The Different Types of Yoga

Yoga has become very commonplace in the West, but getting your head around all the different types of yoga can be overwhelming if you’re just starting out.

Yoga as a practice dates back some 5,000 years. The text The Yoga Sūtras of Patañjali is a collection of 169 Indian sutras or aphorisms on the theory and practice of yoga.

The Yoga Sūtras of Patañjali

These sutras were compiled before 400 BCE by Patanjali. He organized and synthesized the knowledge about yoga from older traditions. The Yoga Sūtras of Patañjali was translated into about forty languages during the medieval era before falling into relative obscurity between the 12th and 19th centuries CE. Swami Vivekananda and others (including the Theosophical Society) through various efforts helped the text to make a comeback in the late 19th century CE. (Read the full text of the sutras here.)

Swami Vivekananda adapted the yoga tradition and included the asanas in his teachings. Indeed, outside India, yoga has developed as a technique of stress-relief, relaxation and posture-based physical fitness.

The Benefits of Different Types of Yoga

You can support a balanced and active lifestyle with yoga by incorporating it into your daily or weekly routine.

Yoga builds strength, awareness and harmony in your mind and body. It is actually known for assisting with relaxation and releasing stress. Studies have shown that as little as 10 weeks of yoga can reduce stress and anxiety. You can read more about anxiety here. One study has even shown yoga to help relieve the symptoms of PTSD.

Not only great for relieving anxiety, yoga can also help relieve the symptoms of depression and may even lower levels of cortisol. However, yoga is not only for mental health, but also for physical health.
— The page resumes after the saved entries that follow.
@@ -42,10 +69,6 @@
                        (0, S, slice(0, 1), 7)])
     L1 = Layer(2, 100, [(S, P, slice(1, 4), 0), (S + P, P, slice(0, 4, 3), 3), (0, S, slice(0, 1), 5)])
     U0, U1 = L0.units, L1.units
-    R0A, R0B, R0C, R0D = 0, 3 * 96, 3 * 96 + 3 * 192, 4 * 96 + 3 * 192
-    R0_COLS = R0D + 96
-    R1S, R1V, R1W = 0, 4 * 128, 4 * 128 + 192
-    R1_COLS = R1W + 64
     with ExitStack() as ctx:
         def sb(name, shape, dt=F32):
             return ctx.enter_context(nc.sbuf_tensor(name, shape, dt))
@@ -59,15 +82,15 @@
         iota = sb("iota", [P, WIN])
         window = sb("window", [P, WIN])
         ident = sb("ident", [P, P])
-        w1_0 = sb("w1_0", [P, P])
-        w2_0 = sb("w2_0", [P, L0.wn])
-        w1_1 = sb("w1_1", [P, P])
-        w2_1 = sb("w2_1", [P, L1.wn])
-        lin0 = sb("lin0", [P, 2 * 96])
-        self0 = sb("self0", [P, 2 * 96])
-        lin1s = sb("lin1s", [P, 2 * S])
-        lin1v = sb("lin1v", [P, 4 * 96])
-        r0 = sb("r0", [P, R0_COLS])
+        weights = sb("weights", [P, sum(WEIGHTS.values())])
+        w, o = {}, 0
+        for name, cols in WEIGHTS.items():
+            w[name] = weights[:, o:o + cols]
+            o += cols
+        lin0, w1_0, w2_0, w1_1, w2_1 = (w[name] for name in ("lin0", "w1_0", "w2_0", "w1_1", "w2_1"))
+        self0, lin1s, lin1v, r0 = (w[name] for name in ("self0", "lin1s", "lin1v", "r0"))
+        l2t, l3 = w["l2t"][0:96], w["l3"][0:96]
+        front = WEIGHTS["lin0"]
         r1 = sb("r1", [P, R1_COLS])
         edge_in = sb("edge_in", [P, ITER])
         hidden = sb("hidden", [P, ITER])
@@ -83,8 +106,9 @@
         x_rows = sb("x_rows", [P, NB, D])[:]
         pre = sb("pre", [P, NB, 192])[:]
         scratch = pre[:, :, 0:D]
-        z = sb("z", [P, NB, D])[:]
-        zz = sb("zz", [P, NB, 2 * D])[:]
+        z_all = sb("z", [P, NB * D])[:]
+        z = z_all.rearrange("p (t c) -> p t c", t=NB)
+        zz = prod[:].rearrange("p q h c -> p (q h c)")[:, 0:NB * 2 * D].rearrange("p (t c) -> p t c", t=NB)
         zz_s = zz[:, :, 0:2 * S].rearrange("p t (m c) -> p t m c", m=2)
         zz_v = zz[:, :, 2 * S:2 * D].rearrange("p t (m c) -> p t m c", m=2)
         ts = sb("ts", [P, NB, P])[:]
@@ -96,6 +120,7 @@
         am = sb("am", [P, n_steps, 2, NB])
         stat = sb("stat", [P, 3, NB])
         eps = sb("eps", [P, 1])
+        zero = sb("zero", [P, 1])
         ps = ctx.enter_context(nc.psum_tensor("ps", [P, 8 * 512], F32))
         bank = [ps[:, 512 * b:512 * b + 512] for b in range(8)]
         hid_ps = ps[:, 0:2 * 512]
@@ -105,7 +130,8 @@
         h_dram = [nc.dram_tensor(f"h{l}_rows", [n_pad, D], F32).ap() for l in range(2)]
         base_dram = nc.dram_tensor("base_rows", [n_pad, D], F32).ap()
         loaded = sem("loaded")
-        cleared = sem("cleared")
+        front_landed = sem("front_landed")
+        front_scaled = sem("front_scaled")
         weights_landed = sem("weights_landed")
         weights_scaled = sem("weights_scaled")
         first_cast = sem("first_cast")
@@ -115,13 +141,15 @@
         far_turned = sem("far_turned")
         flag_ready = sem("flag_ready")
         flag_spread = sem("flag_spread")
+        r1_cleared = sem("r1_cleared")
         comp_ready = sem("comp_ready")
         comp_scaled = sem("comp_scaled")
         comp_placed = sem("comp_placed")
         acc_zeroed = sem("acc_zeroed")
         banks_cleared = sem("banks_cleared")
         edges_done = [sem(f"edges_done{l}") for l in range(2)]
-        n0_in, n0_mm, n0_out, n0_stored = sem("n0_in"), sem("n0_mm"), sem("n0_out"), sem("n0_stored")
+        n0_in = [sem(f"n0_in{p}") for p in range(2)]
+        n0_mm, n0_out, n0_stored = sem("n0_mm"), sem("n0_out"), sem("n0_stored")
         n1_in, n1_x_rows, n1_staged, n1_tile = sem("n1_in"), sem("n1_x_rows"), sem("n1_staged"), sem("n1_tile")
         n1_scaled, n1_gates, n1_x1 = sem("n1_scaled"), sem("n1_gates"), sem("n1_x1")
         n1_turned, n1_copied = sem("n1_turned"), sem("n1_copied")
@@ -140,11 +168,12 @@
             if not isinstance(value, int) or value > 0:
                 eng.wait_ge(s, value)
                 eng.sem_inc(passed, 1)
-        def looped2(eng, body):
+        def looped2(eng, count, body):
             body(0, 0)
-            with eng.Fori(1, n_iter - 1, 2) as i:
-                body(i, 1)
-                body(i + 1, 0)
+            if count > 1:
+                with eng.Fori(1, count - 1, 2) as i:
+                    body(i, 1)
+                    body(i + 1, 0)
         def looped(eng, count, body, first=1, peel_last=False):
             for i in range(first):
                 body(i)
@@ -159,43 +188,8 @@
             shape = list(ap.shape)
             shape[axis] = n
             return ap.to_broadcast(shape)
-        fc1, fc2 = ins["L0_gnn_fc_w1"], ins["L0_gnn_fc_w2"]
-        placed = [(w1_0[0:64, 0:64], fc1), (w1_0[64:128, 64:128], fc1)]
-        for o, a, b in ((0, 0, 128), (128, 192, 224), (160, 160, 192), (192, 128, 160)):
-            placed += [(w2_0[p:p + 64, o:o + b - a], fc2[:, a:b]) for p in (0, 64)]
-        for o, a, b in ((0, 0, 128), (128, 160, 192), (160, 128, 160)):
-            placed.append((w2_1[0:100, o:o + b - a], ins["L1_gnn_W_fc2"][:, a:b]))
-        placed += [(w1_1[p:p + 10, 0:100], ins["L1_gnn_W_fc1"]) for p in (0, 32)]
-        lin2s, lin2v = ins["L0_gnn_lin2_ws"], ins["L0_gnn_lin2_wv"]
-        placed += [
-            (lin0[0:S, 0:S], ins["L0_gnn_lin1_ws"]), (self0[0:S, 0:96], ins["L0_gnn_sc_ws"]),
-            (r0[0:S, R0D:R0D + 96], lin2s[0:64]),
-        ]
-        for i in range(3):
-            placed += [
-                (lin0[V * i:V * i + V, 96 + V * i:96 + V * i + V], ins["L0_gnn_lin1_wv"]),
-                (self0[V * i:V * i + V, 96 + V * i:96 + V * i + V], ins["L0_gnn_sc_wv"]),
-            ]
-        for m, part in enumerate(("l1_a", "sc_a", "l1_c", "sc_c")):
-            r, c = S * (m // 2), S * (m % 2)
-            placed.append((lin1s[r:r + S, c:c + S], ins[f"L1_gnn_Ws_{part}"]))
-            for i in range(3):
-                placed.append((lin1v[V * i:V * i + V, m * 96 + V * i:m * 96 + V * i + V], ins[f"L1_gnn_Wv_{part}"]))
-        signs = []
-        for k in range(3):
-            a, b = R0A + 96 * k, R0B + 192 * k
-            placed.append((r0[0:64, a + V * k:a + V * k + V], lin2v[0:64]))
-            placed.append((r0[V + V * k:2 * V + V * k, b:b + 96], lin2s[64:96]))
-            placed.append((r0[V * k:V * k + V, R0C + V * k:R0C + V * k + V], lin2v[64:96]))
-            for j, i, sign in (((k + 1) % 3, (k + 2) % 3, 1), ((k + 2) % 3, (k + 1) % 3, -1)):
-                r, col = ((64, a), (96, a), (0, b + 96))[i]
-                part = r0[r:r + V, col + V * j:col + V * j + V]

For example, yoga may help to reduce inflammation in the body.

Yoga may also help to improve heart health when combined with a healthy lifestyle, and it may even lower your blood pressure. If you’re suffering from chronic pain, yoga could also be a way of relieving the pain to a certain degree.

Yoga also assists with flexibility and balance besides strengthening the muscles. It can also promote healthy eating, better breathing and could even help you to sleep better, leading to an overall healthier lifestyle.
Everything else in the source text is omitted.